Así mismo Kangiro Matsumoto trajo a Preston desde Panamá la hiedra que tan popular fue creciendo en casi todas las construcciones de mampostería de la mayoría de las casas que se encontraban frente a los muros de contención, y también en el hospital de la compañía, que estaba recubierto completamente de la planta y también el Club para los negros (hoy casa de Cultura). 

El jardinero japonés de Preston tenía secretos que se llevó a la tumba de cómo podar la hiedra para que la enredadera fuera dócil. (Hiedra, nombre común de las plantas de un género de enredaderas leñosas de la familia Araliáceas.

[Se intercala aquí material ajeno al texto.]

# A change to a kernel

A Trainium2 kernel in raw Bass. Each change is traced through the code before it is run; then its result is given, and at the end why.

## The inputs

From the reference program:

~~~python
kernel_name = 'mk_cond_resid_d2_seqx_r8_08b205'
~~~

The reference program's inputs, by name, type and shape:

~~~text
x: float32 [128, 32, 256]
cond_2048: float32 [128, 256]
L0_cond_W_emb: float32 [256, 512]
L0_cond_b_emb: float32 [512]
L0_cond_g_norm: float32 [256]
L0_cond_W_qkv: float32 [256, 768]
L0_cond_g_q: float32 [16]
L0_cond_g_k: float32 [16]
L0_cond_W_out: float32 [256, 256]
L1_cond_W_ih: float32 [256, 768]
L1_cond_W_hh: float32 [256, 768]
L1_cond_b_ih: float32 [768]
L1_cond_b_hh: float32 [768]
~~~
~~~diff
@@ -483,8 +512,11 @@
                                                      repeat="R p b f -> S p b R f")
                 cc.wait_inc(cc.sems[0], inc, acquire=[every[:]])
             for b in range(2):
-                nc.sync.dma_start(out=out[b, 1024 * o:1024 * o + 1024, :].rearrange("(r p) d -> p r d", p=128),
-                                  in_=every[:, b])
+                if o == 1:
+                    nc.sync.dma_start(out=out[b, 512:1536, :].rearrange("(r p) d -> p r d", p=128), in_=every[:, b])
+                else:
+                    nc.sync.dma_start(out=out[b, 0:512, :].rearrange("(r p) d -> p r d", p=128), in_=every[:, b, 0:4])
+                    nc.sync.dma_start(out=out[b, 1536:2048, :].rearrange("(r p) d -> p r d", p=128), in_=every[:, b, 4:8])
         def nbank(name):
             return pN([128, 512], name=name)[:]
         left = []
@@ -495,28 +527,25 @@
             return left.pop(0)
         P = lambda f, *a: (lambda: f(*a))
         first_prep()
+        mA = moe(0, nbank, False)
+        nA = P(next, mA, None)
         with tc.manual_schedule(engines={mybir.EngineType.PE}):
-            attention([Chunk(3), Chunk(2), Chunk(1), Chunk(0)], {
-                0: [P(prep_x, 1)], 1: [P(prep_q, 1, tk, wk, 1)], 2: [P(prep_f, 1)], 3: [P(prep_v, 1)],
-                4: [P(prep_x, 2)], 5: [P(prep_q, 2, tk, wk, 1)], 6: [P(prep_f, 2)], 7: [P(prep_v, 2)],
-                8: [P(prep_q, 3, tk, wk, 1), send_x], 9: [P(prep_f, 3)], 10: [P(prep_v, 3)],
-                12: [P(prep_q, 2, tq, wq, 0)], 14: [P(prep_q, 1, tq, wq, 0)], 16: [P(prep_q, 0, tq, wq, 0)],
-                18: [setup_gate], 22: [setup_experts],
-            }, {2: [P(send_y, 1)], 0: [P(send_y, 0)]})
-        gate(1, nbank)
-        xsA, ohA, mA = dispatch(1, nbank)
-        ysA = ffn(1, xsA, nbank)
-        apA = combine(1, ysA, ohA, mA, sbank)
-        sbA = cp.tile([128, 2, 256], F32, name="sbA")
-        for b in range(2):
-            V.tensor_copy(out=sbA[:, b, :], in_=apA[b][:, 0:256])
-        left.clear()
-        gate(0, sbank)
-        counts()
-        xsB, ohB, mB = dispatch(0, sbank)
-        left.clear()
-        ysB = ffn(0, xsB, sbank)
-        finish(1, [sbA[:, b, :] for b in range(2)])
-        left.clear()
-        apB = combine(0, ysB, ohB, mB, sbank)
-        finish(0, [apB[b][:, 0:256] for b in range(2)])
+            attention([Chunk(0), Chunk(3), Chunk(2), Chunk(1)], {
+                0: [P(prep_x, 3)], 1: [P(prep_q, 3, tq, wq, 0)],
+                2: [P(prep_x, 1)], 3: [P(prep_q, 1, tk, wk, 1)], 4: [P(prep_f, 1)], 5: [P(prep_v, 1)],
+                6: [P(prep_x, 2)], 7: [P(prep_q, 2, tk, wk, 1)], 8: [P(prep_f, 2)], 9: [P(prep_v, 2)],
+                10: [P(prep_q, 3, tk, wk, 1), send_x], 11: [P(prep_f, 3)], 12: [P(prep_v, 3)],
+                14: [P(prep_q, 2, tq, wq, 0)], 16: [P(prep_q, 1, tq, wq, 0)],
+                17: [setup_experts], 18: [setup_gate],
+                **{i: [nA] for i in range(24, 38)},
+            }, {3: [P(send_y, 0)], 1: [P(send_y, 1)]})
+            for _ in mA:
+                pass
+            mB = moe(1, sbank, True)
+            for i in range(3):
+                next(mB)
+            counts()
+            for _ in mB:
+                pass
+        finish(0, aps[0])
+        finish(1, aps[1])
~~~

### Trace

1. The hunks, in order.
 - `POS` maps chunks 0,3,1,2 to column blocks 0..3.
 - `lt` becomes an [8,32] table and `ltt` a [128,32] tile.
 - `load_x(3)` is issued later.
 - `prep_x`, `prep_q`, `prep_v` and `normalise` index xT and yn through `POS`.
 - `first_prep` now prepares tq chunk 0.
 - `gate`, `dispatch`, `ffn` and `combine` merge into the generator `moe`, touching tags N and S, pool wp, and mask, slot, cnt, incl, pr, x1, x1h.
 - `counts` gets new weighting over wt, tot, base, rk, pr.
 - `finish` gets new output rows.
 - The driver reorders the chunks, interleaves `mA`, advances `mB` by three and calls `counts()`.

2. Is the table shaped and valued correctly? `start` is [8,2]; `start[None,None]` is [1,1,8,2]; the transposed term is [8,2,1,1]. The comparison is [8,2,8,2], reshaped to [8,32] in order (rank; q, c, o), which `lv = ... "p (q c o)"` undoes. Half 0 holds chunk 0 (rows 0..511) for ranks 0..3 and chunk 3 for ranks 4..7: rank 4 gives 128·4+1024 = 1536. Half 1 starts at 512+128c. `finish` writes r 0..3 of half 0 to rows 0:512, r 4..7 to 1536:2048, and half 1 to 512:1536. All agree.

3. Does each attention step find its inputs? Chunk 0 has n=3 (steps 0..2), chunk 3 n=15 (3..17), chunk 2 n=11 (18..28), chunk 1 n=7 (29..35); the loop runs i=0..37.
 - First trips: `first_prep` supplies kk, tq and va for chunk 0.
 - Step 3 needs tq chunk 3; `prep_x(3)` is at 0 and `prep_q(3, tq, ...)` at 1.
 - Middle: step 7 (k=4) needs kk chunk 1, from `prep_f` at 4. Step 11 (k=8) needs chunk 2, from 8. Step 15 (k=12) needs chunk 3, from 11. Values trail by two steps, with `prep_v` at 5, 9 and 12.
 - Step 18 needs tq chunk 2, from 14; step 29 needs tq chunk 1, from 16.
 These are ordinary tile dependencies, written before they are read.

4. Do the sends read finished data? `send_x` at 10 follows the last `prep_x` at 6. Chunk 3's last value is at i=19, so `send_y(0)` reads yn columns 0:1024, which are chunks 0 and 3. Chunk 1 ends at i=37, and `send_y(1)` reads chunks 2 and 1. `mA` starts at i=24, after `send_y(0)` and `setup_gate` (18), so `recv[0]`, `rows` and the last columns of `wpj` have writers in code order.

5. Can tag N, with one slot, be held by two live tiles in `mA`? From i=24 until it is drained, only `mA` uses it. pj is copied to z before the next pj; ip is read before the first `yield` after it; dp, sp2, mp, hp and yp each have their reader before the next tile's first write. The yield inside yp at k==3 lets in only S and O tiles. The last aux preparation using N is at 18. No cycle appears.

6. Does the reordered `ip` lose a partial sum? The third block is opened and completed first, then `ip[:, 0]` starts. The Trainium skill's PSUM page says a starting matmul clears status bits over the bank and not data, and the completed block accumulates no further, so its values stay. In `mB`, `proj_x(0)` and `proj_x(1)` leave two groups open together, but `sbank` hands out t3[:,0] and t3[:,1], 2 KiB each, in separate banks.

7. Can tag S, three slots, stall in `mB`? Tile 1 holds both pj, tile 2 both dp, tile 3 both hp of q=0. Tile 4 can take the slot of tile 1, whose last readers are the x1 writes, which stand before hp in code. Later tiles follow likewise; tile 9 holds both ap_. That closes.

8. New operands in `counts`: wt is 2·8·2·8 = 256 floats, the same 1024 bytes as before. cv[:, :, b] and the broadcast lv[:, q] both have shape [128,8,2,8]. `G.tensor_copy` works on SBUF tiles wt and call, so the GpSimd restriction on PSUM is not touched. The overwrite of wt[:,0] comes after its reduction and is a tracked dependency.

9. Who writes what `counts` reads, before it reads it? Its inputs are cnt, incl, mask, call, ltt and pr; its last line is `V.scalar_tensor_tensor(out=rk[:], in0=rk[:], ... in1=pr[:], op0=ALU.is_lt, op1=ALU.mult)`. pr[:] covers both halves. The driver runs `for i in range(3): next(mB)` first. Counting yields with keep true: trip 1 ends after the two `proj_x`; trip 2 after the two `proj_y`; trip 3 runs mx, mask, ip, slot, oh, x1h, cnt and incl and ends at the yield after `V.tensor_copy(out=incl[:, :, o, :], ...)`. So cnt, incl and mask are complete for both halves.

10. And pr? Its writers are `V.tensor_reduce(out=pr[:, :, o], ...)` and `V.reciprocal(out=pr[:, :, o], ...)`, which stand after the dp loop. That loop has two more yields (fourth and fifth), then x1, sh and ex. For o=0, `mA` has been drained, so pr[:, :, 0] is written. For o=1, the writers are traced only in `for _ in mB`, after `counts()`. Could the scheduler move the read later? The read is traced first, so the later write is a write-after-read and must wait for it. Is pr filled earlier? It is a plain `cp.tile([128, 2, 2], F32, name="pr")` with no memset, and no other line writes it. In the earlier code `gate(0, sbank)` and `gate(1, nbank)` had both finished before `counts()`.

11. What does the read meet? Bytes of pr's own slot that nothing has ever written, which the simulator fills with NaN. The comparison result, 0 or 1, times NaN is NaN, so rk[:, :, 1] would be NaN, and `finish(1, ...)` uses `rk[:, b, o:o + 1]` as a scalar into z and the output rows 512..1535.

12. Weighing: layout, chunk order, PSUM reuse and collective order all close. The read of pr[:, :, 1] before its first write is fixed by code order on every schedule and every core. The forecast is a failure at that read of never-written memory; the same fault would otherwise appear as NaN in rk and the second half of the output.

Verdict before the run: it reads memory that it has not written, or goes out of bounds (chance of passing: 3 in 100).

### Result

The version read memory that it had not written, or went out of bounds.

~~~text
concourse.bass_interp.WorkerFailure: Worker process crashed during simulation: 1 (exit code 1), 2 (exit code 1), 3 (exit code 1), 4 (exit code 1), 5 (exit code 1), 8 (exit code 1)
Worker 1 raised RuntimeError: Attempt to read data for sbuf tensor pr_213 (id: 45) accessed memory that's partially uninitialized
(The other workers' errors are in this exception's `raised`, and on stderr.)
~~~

La hiedra común suele cultivarse en Europa, Asia y en América como ornamental, guiada de forma que cubra los muros de los edificios. Forma hojas pequeñas de color casi siempre verde oscuro).

Otro lugar donde reinaba el jardinero japonés fue el parque del batey. Este parque comenzó a construirse casi conjuntamente con el central. Toma una manzana completa y en 1944 se le hicieron transformaciones en las luminarias, la estructura de sus arbustos y, especialmente, se colocó un sencillo monumento a José Martí en 1945. Además sembraron en el parque cocoteros, mangos, anoncillos y laureles que eran podados por el jardinero en forma circular perfecta, rosas, palmas reales y según consta en el plano del parque que apareció en la papelería de la UFSCo. con el número 3740 del año 1944, se le instaló un sistema de regadío para el césped.

El jardinero del Preston casó con una cubana, natural ella de la zona de Banes y llamada Clotilde Trujillo Verdecia. Tuvieron cinco hijos, cuatro varones y una hembra. Todos recibieron nombres propios del Japón: Himao, Ital, Hichiro, Isamo e Isay Matsumoto Trujillo. Cuentan que a ellos el padre les revisaba constantemente la planta de los pies, pues, decía, que el pié de un japonés puro debía de ser limpio y muy suave.

Cuentan sus familiares que en el horario nocturno, a la hora  de dormir a los más hijos y a los nietos después, el jardinero solía interpretar canciones de cuna pero en idioma japonés, por lo que los niños se aficionaban a ellas.

Y, también dijo su familia, a la hora de descansar, después del almuerzo,  Matsumoto solía poner algo duro debajo de al almohada (¿un ladrillo?) y muy pegado a la nuca, diciendo a quien se extrañaba, que así se sentía más cómodo. Y cuando permanecía en la casa, siempre andaba descalzo para sentir la frescura del piso que, decía, le hacía bien para la circulación.

Creencias.

Matsumoto profesaba el Budismo, y participaba en los cultos cuando visitaba la zona de Banes, Santiago de Cuba o La Habana, donde el número de nipones eran mucho mas numeroso que en Preston o Mayarí.

Los dos nipones que por más tiempo vivieron en Preston asistían diariamente a las funciones cinematográficas que se exhibían en el Cine del Batey. Nadie como ellos gustaban más del séptimo arte.